MIRANDA.—Jamais l'envie d'en savoir davantage n'entra dans mes pensées.

PROSPERO.—Il est temps que je t'apprenne quelque chose de plus. Viens m'aider; ôte-moi mon manteau magique.—Bon. (Il quitte son manteau.) Couche là, mon art.—Toi, essuie tes yeux, console-toi. Ce naufrage, dont l'affreux spectacle a remué en toi toutes les vertus de la compassion, a été, par la prévoyance de mon art, disposé avec tant de précaution qu'il n'y a pas une âme de perdue, que pas un seul cheveu n'est tombé de la tête d'aucune créature sur ce vaisseau dont tu as entendu le cri, et que tu as vu sombrer. Assieds-toi, car il faut maintenant que tu en saches davantage.

MIRANDA.—Vous avez souvent commencé à m'apprendre qui je suis; mais vous vous êtes toujours arrêté me laissant à des conjectures sans terme, et finissant par ces mots: Restons-en là, pas encore.

PROSPERO.—L'heure est venue maintenant; voici l'instant précis où tu dois ouvrir ton oreille: obéis et sois attentive. Peux-tu te souvenir d'une époque de ta vie où nous n'étions pas encore venus dans cette caverne? Je ne crois pas que tu le puisses, car tu n'avais pas alors plus de trois ans.

MIRANDA.—Certainement, seigneur, je peux m'en souvenir.

PROSPERO.—De quoi te souviens-tu? d'une autre demeure ou de quelque autre personne? Dis-moi quelle est l'image qui est restée gravée dans ton souvenir?

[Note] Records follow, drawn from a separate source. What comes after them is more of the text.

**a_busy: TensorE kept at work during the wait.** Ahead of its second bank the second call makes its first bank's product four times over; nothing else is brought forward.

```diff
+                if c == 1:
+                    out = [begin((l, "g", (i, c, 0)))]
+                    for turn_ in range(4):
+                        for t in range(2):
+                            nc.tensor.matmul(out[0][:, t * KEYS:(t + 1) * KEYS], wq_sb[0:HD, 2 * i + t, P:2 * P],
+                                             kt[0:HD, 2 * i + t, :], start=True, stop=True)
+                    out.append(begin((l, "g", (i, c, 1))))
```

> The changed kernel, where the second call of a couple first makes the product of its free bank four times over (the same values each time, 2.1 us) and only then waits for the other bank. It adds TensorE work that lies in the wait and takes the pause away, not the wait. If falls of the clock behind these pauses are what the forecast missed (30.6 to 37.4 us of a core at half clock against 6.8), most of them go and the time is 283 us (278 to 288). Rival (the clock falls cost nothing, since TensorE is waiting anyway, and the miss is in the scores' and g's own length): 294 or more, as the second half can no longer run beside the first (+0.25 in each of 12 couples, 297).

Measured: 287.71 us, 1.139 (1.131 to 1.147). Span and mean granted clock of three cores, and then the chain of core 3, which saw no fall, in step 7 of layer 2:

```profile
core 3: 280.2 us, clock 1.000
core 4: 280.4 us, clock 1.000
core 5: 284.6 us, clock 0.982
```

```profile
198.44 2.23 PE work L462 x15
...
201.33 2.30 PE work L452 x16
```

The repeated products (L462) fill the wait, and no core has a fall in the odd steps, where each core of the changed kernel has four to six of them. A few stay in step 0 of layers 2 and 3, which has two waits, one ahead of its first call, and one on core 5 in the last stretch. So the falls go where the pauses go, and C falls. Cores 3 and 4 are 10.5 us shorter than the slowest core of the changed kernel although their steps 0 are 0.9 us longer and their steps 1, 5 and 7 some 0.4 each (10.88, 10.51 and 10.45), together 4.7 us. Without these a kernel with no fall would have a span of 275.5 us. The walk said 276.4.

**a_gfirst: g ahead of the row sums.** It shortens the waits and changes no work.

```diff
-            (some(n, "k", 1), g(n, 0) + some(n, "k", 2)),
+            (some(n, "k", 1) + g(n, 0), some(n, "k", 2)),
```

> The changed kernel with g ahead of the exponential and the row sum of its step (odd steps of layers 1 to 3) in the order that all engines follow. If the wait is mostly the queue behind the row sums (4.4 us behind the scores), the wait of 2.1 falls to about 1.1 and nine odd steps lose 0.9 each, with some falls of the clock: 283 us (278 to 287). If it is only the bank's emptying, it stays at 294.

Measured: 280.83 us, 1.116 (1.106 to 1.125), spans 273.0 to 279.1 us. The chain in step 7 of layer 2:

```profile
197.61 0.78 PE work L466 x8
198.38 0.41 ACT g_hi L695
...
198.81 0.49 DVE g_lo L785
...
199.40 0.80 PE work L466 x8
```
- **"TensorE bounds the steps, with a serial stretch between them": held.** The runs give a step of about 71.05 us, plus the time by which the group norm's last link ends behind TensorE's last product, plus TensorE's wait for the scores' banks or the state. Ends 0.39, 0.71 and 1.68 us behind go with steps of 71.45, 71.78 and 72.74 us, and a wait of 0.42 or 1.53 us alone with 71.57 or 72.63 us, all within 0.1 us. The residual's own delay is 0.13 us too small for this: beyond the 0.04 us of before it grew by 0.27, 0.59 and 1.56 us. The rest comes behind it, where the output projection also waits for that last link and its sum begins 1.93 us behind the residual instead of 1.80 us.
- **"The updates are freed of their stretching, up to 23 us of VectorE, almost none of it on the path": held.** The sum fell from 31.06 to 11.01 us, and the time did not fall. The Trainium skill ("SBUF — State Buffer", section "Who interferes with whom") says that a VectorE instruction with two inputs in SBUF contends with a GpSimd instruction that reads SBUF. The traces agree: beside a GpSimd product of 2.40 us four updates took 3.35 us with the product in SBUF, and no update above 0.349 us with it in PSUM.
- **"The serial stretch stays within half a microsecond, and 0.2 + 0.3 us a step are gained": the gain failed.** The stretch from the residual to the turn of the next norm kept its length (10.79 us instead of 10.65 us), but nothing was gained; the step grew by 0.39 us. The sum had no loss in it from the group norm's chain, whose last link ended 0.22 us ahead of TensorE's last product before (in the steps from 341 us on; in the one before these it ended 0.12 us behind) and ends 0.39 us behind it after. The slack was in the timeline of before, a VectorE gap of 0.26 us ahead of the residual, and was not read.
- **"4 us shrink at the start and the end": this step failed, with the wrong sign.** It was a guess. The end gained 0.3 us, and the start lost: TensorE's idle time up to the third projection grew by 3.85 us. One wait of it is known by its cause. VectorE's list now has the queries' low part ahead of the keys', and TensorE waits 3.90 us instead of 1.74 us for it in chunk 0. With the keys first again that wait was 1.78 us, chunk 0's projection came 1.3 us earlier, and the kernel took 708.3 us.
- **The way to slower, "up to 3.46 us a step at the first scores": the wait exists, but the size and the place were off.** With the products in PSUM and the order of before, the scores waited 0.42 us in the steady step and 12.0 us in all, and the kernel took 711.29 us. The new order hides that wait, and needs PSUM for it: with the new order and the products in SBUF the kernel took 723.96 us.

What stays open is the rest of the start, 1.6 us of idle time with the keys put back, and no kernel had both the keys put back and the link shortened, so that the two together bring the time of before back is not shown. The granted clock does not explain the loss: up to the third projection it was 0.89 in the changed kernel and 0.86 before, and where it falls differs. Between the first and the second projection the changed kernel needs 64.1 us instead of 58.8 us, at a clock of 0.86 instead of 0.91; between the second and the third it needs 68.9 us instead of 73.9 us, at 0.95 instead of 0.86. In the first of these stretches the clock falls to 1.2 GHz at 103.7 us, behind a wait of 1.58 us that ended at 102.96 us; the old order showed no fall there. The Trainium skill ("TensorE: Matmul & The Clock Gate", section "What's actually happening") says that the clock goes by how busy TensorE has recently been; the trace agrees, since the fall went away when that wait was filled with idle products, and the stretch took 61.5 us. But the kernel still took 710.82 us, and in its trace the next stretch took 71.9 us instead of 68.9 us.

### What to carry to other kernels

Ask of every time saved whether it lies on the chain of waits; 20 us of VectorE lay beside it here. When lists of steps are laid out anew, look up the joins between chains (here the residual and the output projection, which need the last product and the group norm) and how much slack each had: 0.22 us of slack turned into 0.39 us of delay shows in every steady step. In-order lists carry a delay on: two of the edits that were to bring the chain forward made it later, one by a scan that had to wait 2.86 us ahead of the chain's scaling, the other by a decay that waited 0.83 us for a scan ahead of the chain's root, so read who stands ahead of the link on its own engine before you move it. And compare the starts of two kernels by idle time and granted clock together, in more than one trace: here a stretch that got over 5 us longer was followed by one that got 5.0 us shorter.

MIRANDA.—Tout cela est bien loin, et plutôt comme un songe que comme une certitude que ma mémoire puisse me garantir. N'avais-je pas jadis quatre ou cinq femmes qui prenaient soin de moi?

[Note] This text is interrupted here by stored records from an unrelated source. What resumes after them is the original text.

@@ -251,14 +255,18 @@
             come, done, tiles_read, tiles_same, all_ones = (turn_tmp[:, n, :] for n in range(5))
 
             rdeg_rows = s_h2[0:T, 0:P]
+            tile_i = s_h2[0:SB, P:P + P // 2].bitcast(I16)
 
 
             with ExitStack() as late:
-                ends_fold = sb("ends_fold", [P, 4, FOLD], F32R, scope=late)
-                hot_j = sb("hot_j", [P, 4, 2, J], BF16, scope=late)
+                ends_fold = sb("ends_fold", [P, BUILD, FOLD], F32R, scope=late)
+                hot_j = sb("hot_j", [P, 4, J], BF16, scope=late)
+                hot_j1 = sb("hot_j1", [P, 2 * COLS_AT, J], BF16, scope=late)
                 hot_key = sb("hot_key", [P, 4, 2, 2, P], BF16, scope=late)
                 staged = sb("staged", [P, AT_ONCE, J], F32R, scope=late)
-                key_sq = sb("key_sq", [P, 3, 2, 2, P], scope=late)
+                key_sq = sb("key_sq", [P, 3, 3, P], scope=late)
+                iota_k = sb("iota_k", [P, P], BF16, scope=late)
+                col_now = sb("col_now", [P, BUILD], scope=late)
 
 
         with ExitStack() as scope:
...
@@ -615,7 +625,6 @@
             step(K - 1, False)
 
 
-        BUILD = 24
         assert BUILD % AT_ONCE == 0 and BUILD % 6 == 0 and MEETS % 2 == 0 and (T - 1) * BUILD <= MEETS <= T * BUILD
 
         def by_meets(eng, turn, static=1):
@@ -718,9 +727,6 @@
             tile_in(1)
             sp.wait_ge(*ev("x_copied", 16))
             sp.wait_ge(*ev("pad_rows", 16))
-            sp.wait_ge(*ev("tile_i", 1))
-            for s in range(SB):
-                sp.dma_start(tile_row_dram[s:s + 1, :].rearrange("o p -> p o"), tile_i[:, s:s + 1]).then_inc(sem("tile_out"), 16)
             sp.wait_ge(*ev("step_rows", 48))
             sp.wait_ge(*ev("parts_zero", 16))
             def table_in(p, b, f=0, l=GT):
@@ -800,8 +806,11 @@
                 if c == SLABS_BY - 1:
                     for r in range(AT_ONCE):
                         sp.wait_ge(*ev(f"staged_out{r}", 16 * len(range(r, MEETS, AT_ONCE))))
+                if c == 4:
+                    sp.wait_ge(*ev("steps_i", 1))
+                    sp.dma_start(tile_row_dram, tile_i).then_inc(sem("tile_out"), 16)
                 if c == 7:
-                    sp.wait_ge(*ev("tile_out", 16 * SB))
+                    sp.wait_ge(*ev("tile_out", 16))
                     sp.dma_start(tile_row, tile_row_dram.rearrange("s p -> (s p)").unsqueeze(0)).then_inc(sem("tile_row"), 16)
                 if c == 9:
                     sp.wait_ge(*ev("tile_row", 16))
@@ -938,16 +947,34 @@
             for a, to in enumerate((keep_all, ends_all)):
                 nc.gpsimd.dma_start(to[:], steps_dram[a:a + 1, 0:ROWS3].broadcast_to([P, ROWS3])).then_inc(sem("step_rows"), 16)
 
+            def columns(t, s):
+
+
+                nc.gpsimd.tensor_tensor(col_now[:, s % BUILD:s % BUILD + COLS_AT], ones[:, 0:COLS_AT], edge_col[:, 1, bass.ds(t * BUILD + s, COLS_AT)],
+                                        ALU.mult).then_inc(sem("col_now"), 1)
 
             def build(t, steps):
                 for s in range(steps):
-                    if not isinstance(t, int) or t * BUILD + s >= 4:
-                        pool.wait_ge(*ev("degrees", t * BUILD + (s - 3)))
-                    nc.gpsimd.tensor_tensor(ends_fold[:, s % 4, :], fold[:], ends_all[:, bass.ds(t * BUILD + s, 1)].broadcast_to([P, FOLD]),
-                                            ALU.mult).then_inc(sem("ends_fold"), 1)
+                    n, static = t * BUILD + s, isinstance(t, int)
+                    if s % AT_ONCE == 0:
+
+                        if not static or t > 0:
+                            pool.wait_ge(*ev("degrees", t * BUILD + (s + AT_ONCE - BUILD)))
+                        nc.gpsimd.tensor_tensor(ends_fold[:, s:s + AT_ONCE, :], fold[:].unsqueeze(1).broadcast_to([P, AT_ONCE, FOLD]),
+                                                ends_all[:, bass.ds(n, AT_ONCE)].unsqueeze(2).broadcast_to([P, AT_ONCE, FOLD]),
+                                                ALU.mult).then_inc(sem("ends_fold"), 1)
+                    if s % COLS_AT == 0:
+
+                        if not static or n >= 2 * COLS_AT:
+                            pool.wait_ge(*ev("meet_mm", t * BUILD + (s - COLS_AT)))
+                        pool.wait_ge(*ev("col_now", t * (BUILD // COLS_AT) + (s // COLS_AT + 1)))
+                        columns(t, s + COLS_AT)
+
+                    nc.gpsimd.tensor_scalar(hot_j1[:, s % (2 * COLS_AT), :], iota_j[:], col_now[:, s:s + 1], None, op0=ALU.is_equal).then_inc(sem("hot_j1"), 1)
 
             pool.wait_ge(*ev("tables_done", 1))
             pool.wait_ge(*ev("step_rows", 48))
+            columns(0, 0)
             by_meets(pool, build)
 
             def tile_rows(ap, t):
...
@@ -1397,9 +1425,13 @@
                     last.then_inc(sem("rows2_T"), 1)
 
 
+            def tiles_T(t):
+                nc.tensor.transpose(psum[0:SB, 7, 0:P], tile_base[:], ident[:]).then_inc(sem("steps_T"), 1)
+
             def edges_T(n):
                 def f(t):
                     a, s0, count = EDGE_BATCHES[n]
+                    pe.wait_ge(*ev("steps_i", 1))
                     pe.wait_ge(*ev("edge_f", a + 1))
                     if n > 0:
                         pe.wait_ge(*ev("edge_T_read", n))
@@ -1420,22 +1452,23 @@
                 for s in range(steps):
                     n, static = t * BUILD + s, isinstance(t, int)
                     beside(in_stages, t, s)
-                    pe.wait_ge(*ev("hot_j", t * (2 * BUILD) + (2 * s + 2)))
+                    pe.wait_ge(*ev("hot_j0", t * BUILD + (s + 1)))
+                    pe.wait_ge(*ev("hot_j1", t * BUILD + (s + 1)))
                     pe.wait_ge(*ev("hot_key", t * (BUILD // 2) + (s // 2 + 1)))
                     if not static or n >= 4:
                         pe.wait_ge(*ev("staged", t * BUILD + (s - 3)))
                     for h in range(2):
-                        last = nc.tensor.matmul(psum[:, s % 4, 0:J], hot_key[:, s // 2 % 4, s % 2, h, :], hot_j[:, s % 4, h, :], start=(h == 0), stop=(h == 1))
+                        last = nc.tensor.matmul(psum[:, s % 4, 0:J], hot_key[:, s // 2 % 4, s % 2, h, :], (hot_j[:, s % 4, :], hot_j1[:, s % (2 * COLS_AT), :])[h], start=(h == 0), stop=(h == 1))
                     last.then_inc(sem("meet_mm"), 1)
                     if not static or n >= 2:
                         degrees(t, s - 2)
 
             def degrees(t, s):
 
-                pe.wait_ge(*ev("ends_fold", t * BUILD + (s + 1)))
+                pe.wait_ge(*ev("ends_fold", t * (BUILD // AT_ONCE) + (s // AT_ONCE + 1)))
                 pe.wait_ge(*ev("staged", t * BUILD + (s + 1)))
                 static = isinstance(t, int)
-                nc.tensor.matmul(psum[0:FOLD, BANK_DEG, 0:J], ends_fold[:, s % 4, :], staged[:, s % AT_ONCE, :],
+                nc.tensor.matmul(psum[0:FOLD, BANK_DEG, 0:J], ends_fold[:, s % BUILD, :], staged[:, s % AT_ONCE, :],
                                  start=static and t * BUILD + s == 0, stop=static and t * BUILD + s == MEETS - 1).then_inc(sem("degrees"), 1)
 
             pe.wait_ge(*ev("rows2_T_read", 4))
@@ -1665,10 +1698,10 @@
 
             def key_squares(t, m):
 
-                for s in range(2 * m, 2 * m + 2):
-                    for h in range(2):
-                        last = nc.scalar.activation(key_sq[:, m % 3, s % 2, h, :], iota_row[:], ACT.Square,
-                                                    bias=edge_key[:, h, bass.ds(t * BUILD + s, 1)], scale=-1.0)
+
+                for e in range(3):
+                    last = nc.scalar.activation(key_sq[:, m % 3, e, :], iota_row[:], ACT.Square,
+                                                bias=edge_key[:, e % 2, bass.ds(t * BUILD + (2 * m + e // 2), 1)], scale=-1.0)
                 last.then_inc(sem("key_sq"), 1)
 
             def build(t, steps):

PROSPERO.—Tu les avais, Miranda; tu en avais même davantage. Mais comment se peut-il que ce souvenir vive encore dans ta mémoire? que vois-tu encore dans cet obscur passé, dans cet abîme du temps? Si tu te rappelles quelque chose de ce qui a précédé ton arrivée dans cette île, tu dois aussi te rappeler comment tu y es venue.

MIRANDA.—Cependant je ne m'en souviens pas.

PROSPERO.—Il y a douze ans, ma fille, il y a douze ans, ton père était duc de Milan et un puissant prince.